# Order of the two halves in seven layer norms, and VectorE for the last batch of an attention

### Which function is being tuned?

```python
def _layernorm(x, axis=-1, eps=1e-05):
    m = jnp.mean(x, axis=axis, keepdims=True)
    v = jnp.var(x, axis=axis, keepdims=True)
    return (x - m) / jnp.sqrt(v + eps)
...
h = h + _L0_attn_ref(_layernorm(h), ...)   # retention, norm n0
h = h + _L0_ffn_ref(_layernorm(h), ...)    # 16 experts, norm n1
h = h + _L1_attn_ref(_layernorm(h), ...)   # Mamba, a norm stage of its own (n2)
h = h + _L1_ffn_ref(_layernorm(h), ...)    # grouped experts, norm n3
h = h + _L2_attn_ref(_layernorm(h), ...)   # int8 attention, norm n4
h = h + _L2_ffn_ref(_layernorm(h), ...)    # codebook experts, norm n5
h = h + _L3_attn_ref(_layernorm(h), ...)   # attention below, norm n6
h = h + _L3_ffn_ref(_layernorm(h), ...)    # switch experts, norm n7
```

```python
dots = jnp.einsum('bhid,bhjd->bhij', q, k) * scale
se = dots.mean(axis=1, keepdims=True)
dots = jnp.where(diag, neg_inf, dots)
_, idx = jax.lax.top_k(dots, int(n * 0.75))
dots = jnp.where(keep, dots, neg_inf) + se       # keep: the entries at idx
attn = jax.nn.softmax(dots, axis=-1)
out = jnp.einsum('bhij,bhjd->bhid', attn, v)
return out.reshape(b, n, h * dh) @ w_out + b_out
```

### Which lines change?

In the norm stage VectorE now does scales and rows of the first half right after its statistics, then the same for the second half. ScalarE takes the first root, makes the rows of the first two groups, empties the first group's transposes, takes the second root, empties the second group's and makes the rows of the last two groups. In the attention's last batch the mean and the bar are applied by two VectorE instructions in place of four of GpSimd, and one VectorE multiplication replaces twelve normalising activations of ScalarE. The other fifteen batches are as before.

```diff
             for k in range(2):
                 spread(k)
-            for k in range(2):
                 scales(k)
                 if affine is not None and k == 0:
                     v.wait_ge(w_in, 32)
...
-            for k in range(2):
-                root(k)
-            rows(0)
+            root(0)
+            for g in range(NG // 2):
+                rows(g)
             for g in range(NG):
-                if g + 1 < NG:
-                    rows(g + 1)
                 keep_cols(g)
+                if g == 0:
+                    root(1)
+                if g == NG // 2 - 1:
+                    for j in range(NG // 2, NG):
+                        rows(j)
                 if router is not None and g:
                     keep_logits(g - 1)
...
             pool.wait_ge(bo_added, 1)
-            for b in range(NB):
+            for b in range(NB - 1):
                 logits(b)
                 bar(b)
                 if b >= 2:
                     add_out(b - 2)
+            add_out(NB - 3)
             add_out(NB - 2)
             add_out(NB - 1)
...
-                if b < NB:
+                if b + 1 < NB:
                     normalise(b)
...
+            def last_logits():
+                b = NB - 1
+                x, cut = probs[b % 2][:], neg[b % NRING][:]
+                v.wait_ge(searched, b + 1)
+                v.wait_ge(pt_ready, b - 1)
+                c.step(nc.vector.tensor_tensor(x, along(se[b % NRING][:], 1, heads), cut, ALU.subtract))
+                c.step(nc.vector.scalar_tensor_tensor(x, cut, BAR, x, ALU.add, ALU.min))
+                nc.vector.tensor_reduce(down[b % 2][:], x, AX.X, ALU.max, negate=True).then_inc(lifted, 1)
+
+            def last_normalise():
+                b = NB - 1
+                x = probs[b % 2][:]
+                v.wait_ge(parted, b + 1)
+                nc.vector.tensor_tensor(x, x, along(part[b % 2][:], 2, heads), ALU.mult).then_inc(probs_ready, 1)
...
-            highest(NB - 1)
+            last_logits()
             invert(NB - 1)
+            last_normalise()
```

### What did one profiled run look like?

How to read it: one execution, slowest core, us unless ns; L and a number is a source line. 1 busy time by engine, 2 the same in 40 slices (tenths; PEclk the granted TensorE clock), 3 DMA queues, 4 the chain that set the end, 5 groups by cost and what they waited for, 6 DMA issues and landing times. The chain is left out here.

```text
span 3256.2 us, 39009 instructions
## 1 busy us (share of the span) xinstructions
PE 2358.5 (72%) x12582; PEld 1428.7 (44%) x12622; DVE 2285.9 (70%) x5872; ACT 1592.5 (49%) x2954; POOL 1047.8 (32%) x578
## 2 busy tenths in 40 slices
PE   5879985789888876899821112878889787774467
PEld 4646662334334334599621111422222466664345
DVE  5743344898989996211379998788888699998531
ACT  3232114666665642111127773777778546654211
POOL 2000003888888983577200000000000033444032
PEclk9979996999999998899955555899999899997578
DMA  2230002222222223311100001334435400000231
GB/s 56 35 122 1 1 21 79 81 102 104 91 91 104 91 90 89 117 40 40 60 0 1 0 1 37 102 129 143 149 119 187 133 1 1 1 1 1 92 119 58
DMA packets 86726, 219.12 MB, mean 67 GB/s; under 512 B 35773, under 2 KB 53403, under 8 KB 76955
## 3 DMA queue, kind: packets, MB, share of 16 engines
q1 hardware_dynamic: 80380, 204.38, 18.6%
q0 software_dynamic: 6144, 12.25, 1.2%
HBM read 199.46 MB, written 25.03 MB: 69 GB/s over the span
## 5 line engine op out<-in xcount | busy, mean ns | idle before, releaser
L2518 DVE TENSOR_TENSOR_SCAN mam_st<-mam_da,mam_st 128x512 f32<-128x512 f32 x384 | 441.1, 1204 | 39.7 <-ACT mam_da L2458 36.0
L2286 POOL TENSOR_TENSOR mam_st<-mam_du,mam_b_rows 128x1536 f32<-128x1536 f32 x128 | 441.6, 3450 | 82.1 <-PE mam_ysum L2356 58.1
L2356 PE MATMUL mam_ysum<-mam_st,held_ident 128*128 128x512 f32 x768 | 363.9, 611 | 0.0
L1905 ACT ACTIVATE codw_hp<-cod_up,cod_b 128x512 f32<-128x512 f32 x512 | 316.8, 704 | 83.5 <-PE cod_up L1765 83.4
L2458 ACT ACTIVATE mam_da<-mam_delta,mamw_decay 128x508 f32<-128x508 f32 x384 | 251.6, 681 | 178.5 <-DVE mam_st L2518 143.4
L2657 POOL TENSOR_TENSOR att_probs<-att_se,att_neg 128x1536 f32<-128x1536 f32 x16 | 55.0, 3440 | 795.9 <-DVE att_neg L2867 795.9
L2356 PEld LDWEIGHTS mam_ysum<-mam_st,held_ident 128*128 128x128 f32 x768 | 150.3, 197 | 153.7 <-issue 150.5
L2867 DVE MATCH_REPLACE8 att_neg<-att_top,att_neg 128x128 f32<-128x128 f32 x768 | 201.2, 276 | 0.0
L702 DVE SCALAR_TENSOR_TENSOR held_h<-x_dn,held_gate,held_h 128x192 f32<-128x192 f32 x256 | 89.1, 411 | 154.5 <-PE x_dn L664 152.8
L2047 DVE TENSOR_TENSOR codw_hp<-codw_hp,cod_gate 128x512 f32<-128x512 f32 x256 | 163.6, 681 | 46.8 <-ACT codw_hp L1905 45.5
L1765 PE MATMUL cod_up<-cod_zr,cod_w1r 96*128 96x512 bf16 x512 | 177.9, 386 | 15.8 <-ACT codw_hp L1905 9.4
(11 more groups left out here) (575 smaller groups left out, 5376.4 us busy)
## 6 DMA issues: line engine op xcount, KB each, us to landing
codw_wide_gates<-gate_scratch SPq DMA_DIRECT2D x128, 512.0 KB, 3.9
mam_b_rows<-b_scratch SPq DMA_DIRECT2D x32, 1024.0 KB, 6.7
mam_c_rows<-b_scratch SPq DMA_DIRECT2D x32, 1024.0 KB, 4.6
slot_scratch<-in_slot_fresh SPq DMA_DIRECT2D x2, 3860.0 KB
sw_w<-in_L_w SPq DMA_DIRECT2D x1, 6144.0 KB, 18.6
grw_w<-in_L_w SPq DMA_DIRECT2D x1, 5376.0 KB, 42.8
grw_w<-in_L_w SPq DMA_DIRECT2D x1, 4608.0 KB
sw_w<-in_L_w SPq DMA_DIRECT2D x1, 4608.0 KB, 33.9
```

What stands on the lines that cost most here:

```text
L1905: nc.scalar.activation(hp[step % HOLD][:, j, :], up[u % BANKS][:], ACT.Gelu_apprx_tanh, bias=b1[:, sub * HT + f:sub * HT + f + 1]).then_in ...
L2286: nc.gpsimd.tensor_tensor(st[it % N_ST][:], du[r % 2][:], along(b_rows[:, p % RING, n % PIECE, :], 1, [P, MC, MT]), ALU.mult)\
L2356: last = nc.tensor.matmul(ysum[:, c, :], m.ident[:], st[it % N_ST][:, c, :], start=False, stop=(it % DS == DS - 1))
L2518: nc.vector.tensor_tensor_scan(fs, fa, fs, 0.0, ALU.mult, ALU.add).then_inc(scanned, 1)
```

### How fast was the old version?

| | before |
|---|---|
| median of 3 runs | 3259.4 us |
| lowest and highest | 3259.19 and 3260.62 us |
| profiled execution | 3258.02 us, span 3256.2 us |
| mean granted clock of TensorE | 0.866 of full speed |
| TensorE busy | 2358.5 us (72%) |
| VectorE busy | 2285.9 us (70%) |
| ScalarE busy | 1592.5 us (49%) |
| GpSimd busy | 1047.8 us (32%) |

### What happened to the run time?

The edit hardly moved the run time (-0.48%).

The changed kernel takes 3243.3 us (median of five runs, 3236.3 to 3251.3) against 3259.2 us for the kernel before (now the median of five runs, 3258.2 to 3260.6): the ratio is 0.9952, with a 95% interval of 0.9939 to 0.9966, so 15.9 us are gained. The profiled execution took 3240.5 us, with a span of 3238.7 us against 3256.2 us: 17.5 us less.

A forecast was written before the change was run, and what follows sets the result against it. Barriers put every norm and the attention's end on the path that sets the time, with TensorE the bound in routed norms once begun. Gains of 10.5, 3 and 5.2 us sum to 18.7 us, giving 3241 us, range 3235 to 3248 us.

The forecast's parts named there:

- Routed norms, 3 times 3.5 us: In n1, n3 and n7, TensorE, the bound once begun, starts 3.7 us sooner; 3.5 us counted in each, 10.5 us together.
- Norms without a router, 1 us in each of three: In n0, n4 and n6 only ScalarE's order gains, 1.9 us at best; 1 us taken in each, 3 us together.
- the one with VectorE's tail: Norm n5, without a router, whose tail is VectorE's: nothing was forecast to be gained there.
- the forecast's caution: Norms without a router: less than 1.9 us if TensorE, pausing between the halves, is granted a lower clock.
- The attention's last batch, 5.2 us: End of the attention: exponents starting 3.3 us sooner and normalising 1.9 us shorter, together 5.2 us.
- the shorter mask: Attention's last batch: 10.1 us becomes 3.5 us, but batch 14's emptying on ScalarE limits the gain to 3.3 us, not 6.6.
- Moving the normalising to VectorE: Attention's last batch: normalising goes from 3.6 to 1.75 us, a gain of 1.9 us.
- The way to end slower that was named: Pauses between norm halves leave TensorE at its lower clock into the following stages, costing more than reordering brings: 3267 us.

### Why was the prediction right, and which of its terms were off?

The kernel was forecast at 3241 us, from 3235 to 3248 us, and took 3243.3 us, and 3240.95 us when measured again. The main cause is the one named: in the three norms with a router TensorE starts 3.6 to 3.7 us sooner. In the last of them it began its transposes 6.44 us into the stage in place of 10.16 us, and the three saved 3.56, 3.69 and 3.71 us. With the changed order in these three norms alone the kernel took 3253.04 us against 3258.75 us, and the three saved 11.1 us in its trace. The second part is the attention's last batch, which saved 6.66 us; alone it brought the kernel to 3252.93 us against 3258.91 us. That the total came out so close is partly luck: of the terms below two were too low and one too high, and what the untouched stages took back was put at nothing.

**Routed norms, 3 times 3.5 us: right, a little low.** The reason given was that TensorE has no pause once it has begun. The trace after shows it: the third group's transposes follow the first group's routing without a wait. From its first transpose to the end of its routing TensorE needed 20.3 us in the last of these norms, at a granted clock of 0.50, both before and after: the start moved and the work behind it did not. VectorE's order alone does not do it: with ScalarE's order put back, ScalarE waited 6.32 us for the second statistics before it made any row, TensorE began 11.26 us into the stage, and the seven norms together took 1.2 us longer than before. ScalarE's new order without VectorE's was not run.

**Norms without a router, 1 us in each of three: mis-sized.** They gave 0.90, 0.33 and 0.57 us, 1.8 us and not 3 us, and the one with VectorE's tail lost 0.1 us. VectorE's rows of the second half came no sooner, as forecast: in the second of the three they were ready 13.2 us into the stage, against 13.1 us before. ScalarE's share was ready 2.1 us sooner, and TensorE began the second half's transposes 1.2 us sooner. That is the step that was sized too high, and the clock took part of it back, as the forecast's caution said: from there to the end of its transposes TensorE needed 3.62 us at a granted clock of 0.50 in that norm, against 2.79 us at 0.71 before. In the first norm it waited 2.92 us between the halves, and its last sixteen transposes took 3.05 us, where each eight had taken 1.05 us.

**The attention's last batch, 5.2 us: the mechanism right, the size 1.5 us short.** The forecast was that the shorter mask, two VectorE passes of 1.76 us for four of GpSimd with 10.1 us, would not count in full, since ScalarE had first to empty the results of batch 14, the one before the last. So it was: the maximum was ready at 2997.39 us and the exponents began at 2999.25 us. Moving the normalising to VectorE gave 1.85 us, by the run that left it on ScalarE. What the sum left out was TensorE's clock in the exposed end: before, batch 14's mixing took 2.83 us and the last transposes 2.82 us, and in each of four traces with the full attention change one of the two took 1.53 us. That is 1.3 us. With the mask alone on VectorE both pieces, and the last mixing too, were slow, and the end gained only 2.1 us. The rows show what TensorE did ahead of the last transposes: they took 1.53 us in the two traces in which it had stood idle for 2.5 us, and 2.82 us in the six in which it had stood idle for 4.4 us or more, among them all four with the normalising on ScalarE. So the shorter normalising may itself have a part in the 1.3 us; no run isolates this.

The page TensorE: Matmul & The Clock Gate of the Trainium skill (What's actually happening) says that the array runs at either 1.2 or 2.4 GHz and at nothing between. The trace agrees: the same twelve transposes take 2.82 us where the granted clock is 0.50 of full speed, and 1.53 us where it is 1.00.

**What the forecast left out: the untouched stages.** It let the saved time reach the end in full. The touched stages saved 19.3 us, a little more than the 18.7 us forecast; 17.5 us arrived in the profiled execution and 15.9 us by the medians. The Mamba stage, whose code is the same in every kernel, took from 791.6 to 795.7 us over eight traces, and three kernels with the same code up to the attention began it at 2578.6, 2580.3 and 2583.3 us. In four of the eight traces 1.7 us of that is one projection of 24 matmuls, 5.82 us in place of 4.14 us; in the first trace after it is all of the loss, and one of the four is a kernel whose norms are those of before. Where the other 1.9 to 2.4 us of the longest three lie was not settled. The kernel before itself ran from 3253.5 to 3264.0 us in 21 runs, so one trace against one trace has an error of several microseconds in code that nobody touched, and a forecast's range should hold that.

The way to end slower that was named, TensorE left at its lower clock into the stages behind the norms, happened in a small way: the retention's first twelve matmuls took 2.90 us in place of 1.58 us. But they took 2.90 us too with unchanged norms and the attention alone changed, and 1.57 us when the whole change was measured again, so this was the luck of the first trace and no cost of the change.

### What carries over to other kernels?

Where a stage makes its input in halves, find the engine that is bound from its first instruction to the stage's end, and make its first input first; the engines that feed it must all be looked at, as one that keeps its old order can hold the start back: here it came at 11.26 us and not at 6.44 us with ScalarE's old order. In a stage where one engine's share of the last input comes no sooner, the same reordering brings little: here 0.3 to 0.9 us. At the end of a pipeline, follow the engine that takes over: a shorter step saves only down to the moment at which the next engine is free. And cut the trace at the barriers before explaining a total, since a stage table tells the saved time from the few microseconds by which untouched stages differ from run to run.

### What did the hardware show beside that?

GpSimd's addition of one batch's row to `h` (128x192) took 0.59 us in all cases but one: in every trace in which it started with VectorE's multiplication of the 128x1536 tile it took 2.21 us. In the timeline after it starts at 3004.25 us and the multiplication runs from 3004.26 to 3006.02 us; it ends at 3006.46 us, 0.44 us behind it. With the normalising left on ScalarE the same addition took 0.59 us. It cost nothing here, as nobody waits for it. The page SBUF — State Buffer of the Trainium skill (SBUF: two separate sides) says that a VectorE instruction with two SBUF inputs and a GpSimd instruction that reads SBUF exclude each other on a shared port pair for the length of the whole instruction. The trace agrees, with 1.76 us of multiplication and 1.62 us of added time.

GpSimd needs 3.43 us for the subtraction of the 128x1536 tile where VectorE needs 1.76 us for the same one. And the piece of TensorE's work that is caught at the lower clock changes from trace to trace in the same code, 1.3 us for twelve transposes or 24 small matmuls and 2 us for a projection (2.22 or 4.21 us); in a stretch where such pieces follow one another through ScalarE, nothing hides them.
........
--- ACTIVITY ---
Using the word "skill" as the filter, copy each matching line from the material.

--- EXERCISE RESULT ---
The page TensorE: Matmul & The Clock Gate of the Trainium skill (What's actually happening) says that the array runs at either 1.2 or 2.4 GHz and at nothing between. The trace agrees: the same twelve transposes take 2.82 us where the granted clock is 0.50 of full speed, and 1.53 us where it is 1.00.
GpSimd's addition of one batch's row to `h` (128x192) took 0.59 us in all cases but one: in every trace in which it started with VectorE's multiplication of the 128x1536 tile it took 2.21 us. In the timeline after it starts at 3004.25 us and the multiplication runs from 3004.26 to 3006.02 us; it ends at 3006.46 us, 0.44 us behind it. With the normalising left on ScalarE the same addition took 0.59 us. It cost nothing here, as nobody waits for it. The page SBUF — State Buffer of the Trainium skill (SBUF: two separate sides) says that a VectorE instruction with two SBUF inputs and a GpSimd instruction that reads SBUF exclude each other on a shared port pair for the length of the whole instruction. The trace agrees, with 1.76 us of multiplication and 1.62 us of added time.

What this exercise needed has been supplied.